WORK TO BE COMPLETED
Every record must be copied exactly. Leave nothing out.

*** GIVEN ENTRIES Section Begins ***

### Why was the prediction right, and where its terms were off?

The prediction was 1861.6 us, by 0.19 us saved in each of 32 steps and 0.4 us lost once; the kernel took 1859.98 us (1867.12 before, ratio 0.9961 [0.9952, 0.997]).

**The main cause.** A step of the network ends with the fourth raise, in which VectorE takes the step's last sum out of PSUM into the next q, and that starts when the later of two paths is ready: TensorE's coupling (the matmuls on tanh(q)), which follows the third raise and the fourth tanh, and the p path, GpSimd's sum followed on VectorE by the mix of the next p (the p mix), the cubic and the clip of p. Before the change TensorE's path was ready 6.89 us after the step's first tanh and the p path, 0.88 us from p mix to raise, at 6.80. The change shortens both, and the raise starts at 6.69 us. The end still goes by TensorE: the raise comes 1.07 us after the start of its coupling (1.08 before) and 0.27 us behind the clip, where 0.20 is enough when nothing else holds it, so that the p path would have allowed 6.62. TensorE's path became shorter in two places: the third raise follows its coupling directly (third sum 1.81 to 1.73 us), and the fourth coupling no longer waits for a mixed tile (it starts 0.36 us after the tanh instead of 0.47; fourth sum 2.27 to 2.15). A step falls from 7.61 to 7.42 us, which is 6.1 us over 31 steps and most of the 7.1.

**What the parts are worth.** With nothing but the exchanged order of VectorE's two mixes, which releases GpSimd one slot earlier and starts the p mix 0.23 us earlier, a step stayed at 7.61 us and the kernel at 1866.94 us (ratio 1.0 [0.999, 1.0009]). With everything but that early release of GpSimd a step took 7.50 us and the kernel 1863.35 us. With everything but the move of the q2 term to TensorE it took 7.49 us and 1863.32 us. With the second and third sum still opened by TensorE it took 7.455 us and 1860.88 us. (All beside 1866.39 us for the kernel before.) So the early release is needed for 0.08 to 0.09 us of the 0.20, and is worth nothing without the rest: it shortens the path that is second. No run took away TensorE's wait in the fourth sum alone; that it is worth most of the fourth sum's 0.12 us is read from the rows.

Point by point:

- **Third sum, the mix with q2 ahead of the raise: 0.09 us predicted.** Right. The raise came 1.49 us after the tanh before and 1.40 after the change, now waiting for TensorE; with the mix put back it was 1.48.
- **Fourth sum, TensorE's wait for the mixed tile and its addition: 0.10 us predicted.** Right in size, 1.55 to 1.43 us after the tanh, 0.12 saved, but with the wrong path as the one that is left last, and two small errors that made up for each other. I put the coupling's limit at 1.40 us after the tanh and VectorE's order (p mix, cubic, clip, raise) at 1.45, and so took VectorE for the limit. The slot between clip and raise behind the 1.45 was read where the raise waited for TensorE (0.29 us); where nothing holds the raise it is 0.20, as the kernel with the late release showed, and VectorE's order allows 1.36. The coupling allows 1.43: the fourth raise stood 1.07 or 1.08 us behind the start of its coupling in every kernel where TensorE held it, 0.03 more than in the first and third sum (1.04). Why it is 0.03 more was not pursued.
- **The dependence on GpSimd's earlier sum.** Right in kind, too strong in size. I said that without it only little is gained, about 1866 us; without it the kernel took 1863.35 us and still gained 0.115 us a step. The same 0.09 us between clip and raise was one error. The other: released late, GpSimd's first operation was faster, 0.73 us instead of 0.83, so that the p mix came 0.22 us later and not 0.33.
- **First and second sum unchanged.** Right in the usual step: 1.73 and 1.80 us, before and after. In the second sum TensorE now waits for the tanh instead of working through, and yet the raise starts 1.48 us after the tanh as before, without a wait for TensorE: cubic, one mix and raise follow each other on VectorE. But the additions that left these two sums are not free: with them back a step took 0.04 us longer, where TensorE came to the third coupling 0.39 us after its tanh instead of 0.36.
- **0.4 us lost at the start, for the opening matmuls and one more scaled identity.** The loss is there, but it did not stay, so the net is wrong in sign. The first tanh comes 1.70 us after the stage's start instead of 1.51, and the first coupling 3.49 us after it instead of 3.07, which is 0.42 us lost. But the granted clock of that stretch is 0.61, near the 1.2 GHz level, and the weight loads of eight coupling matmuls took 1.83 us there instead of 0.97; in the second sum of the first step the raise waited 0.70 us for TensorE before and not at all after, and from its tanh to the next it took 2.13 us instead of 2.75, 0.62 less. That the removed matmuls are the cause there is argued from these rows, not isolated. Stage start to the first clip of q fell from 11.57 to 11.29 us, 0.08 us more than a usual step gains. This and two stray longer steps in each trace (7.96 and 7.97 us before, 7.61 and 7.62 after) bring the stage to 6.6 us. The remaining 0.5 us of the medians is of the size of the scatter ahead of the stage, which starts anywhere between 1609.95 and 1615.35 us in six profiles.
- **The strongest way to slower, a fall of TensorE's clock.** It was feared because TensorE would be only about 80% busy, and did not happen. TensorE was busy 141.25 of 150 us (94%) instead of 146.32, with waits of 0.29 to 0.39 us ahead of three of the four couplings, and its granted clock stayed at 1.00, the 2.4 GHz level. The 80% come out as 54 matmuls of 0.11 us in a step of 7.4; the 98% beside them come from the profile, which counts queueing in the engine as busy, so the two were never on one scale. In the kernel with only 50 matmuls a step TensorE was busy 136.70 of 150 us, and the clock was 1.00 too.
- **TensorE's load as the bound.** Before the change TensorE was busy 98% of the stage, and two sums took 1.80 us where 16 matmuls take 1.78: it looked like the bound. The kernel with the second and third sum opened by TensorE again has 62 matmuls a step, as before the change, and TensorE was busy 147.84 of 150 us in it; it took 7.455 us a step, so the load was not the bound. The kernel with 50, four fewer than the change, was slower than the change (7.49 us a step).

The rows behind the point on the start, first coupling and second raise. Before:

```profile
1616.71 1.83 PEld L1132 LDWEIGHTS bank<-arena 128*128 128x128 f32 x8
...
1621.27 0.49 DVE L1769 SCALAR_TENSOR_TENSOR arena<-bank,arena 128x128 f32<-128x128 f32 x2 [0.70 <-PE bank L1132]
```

*** GIVEN ENTRIES Section Ends ***

WRITTEN RESPONSE
### Why was the prediction right, and where its terms were off?

The prediction was 1861.6 us, by 0.19 us saved in each of 32 steps and 0.4 us lost once; the kernel took 1859.98 us (1867.12 before, ratio 0.9961 [0.9952, 0.997]).

**The main cause.** A step of the network ends with the fourth raise, in which VectorE takes the step's last sum out of PSUM into the next q, and that starts when the later of two paths is ready: TensorE's coupling (the matmuls on tanh(q)), which follows the third raise and the fourth tanh, and the p path, GpSimd's sum followed on VectorE by the mix of the next p (the p mix), the cubic and the clip of p. Before the change TensorE's path was ready 6.89 us after the step's first tanh and the p path, 0.88 us from p mix to raise, at 6.80. The change shortens both, and the raise starts at 6.69 us. The end still goes by TensorE: the raise comes 1.07 us after the start of its coupling (1.08 before) and 0.27 us behind the clip, where 0.20 is enough when nothing else holds it, so that the p path would have allowed 6.62. TensorE's path became shorter in two places: the third raise follows its coupling directly (third sum 1.81 to 1.73 us), and the fourth coupling no longer waits for a mixed tile (it starts 0.36 us after the tanh instead of 0.47; fourth sum 2.27 to 2.15). A step falls from 7.61 to 7.42 us, which is 6.1 us over 31 steps and most of the 7.1.

**What the parts are worth.** With nothing but the exchanged order of VectorE's two mixes, which releases GpSimd one slot earlier and starts the p mix 0.23 us earlier, a step stayed at 7.61 us and the kernel at 1866.94 us (ratio 1.0 [0.999, 1.0009]). With everything but that early release of GpSimd a step took 7.50 us and the kernel 1863.35 us. With everything but the move of the q2 term to TensorE it took 7.49 us and 1863.32 us. With the second and third sum still opened by TensorE it took 7.455 us and 1860.88 us. (All beside 1866.39 us for the kernel before.) So the early release is needed for 0.08 to 0.09 us of the 0.20, and is worth nothing without the rest: it shortens the path that is second. No run took away TensorE's wait in the fourth sum alone; that it is worth most of the fourth sum's 0.12 us is read from the rows.

Point by point:

- **Third sum, the mix with q2 ahead of the raise: 0.09 us predicted.** Right. The raise came 1.49 us after the tanh before and 1.40 after the change, now waiting for TensorE; with the mix put back it was 1.48.
- **Fourth sum, TensorE's wait for the mixed tile and its addition: 0.10 us predicted.** Right in size, 1.55 to 1.43 us after the tanh, 0.12 saved, but with the wrong path as the one that is left last, and two small errors that made up for each other. I put the coupling's limit at 1.40 us after the tanh and VectorE's order (p mix, cubic, clip, raise) at 1.45, and so took VectorE for the limit. The slot between clip and raise behind the 1.45 was read where the raise waited for TensorE (0.29 us); where nothing holds the raise it is 0.20, as the kernel with the late release showed, and VectorE's order allows 1.36. The coupling allows 1.43: the fourth raise stood 1.07 or 1.08 us behind the start of its coupling in every kernel where TensorE held it, 0.03 more than in the first and third sum (1.04). Why it is 0.03 more was not pursued.
- **The dependence on GpSimd's earlier sum.** Right in kind, too strong in size. I said that without it only little is gained, about 1866 us; without it the kernel took 1863.35 us and still gained 0.115 us a step. The same 0.09 us between clip and raise was one error. The other: released late, GpSimd's first operation was faster, 0.73 us instead of 0.83, so that the p mix came 0.22 us later and not 0.33.
- **First and second sum unchanged.** Right in the usual step: 1.73 and 1.80 us, before and after. In the second sum TensorE now waits for the tanh instead of working through, and yet the raise starts 1.48 us after the tanh as before, without a wait for TensorE: cubic, one mix and raise follow each other on VectorE. But the additions that left these two sums are not free: with them back a step took 0.04 us longer, where TensorE came to the third coupling 0.39 us after its tanh instead of 0.36.
- **0.4 us lost at the start, for the opening matmuls and one more scaled identity.** The loss is there, but it did not stay, so the net is wrong in sign. The first tanh comes 1.70 us after the stage's start instead of 1.51, and the first coupling 3.49 us after it instead of 3.07, which is 0.42 us lost. But the granted clock of that stretch is 0.61, near the 1.2 GHz level, and the weight loads of eight coupling matmuls took 1.83 us there instead of 0.97; in the second sum of the first step the raise waited 0.70 us for TensorE before and not at all after, and from its tanh to the next it took 2.13 us instead of 2.75, 0.62 less. That the removed matmuls are the cause there is argued from these rows, not isolated. Stage start to the first clip of q fell from 11.57 to 11.29 us, 0.08 us more than a usual step gains. This and two stray longer steps in each trace (7.96 and 7.97 us before, 7.61 and 7.62 after) bring the stage to 6.6 us. The remaining 0.5 us of the medians is of the size of the scatter ahead of the stage, which starts anywhere between 1609.95 and 1615.35 us in six profiles.
- **The strongest way to slower, a fall of TensorE's clock.** It was feared because TensorE would be only about 80% busy, and did not happen. TensorE was busy 141.25 of 150 us (94%) instead of 146.32, with waits of 0.29 to 0.39 us ahead of three of the four couplings, and its granted clock stayed at 1.00, the 2.4 GHz level. The 80% come out as 54 matmuls of 0.11 us in a step of 7.4; the 98% beside them come from the profile, which counts queueing in the engine as busy, so the two were never on one scale. In the kernel with only 50 matmuls a step TensorE was busy 136.70 of 150 us, and the clock was 1.00 too.
- **TensorE's load as the bound.** Before the change TensorE was busy 98% of the stage, and two sums took 1.80 us where 16 matmuls take 1.78: it looked like the bound. The kernel with the second and third sum opened by TensorE again has 62 matmuls a step, as before the change, and TensorE was busy 147.84 of 150 us in it; it took 7.455 us a step, so the load was not the bound. The kernel with 50, four fewer than the change, was slower than the change (7.49 us a step).

The rows behind the point on the start, first coupling and second raise. Before:

```profile
1616.71 1.83 PEld L1132 LDWEIGHTS bank<-arena 128*128 128x128 f32 x8
...
1621.27 0.49 DVE L1769 SCALAR_TENSOR_TENSOR arena<-bank,arena 128x128 f32<-128x128 f32 x2 [0.70 <-PE bank L1132]
```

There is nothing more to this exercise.